Bidan : Baik mbak C bisa diceritakan bagaimana rasa sakit yang anda rasakan ?
Mbak C: Perut saya sangat sakit di bagian bawah rasa nya seperti diremas-remas dari dalam
bu, saya juga merasa mual disiang hari dan nafsu makan saya menurun setiap kali
menjelang menstruasi hingga menstruasi selesai bu.
Bidan : Apa yang mbak lakukan untuk meredakan rasa nyeri saat menstruasi?
Mbak C: Saya hanya istirahat saja bu dan tidak meminum obat.
Bidan : Baik mbak C, untuk meredakan nyeri menstruasi saya menyarankan agar mbak
mengkompres perut dengan air hangat, perbanyak minum air mineral sekitar 2L
sehari, menghindari stres, konsumsi banyak zat besi seperti daging merah dan sayur-
sayuran hijau, serta mengurangi makanan yang mengandung garam.
Mbak C: Baik ibu bidan dan bagaimana cara saya untuk mencegah nyeri menstruasi sebelum
mesntruasi bu?
Bidan : Mbak dapat melakukan olahraga ringan sebelum hari menstruasi karena saat
olahraga tubuh akan mengeluarkan horman beta endorfin dimana hormon ini memiliki
fungsi untuk menghilangkan rasa sakit nyeri akibat menstruasi.

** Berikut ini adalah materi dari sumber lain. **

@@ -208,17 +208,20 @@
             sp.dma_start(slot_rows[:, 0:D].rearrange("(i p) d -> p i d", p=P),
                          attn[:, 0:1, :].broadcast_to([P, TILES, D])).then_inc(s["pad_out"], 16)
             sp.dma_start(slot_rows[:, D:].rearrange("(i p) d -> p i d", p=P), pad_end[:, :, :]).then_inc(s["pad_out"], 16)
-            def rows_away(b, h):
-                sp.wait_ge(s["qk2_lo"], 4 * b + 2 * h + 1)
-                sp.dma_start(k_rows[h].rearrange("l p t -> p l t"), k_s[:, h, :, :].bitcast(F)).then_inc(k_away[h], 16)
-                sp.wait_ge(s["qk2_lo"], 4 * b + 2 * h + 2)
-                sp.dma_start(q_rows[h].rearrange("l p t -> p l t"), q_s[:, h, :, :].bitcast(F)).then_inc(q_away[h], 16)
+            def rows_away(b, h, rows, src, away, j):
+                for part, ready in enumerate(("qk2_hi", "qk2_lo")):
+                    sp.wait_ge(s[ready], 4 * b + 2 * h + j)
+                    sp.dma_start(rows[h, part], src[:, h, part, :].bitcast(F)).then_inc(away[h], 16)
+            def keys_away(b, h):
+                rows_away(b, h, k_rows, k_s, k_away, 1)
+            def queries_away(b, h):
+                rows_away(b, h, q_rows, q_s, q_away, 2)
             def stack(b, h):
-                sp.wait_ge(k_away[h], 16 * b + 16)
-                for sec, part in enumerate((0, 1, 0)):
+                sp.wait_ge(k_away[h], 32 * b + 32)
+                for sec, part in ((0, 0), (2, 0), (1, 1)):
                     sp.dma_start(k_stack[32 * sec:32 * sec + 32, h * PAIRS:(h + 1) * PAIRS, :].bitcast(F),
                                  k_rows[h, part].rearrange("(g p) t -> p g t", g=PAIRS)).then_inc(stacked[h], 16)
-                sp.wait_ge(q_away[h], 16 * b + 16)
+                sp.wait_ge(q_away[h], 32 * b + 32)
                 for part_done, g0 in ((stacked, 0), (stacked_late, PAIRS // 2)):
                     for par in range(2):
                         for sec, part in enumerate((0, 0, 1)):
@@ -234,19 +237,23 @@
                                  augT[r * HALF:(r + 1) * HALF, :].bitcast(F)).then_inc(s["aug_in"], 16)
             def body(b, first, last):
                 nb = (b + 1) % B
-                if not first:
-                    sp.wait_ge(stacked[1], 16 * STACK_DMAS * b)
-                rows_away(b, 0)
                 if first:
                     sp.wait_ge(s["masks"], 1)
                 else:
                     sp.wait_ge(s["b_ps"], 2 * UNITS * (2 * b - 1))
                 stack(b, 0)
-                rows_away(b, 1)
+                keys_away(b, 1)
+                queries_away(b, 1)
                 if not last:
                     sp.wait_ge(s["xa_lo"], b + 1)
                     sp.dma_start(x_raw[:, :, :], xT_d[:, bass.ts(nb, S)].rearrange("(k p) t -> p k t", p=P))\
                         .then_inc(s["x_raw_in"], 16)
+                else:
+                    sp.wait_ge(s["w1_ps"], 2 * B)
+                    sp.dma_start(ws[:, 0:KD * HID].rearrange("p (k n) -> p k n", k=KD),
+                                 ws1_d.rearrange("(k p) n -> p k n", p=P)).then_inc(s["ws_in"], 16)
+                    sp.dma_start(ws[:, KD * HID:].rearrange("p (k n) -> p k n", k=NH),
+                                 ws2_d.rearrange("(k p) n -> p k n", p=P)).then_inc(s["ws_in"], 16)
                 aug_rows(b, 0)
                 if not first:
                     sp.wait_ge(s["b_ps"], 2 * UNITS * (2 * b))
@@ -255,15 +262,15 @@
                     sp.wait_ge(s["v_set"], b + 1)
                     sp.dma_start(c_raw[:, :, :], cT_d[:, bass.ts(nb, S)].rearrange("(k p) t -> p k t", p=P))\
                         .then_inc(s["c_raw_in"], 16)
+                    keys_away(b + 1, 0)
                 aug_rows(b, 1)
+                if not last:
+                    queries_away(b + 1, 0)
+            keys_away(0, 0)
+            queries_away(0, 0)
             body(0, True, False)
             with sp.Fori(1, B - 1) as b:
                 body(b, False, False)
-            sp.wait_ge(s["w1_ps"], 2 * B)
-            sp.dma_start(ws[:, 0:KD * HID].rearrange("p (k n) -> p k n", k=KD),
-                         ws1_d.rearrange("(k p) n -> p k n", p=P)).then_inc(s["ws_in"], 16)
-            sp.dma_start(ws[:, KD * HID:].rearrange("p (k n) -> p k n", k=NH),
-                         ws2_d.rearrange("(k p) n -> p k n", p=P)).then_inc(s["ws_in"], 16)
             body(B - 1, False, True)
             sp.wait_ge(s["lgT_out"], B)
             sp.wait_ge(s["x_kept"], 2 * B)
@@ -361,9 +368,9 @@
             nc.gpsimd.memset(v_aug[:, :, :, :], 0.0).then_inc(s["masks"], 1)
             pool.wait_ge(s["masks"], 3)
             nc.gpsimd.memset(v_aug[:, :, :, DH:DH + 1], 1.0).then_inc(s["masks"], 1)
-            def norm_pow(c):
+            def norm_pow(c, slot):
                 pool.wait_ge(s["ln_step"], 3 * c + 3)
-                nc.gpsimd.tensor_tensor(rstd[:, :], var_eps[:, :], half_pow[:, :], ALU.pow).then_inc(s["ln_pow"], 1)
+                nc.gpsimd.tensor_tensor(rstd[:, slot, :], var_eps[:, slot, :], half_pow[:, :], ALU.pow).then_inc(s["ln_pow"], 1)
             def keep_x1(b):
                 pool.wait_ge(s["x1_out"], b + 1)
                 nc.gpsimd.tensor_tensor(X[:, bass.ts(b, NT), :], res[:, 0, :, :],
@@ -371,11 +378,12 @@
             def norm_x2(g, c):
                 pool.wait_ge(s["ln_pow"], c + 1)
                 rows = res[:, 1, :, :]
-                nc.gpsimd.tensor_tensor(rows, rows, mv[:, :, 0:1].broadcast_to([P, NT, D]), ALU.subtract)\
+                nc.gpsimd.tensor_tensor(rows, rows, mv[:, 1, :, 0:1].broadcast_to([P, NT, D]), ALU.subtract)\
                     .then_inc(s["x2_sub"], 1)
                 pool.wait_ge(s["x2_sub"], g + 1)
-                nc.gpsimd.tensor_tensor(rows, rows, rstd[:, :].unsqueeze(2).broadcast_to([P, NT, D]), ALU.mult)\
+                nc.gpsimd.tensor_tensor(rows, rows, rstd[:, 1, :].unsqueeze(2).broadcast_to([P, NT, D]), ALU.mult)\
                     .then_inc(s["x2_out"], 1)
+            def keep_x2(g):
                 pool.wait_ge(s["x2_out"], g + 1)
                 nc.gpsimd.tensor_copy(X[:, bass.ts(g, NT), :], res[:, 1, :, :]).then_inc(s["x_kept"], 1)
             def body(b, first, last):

Beta endorfin juga
membantu mengurangi produksi prostaglandin yang menyebabkan kontraksi otot saat
menstruasi. Hal ini jika dilakukan secara rutin setiap bulan akan mencegah rasa nyeri
saat mentruasi pada bulan berikutnya.
Mbak C: Jadi begitu ya bu.
Bidan : Benar, baik mbak C apakah penjelasan dari saya sudah cukup jelas atau masih ada
yang ingin ditanyakan kembali?
Mbak C: Semuanya sudah sangat jelas bu.
Bidan : Baik saya akan ambilkan resep untuk mbak dulu. Saya berikan tablet penambah
darah nanti mbak C minum sehari sekali setelah makan dan jangan lupa untuk minum
air mineral yang banyak setelah meminum obatnya.
Mbak C: Baik terimakasih ibu bidan, saya pamit untuk pulang dulu.
Bidan : Baik terimakasih kembali semoga lekas sembuh.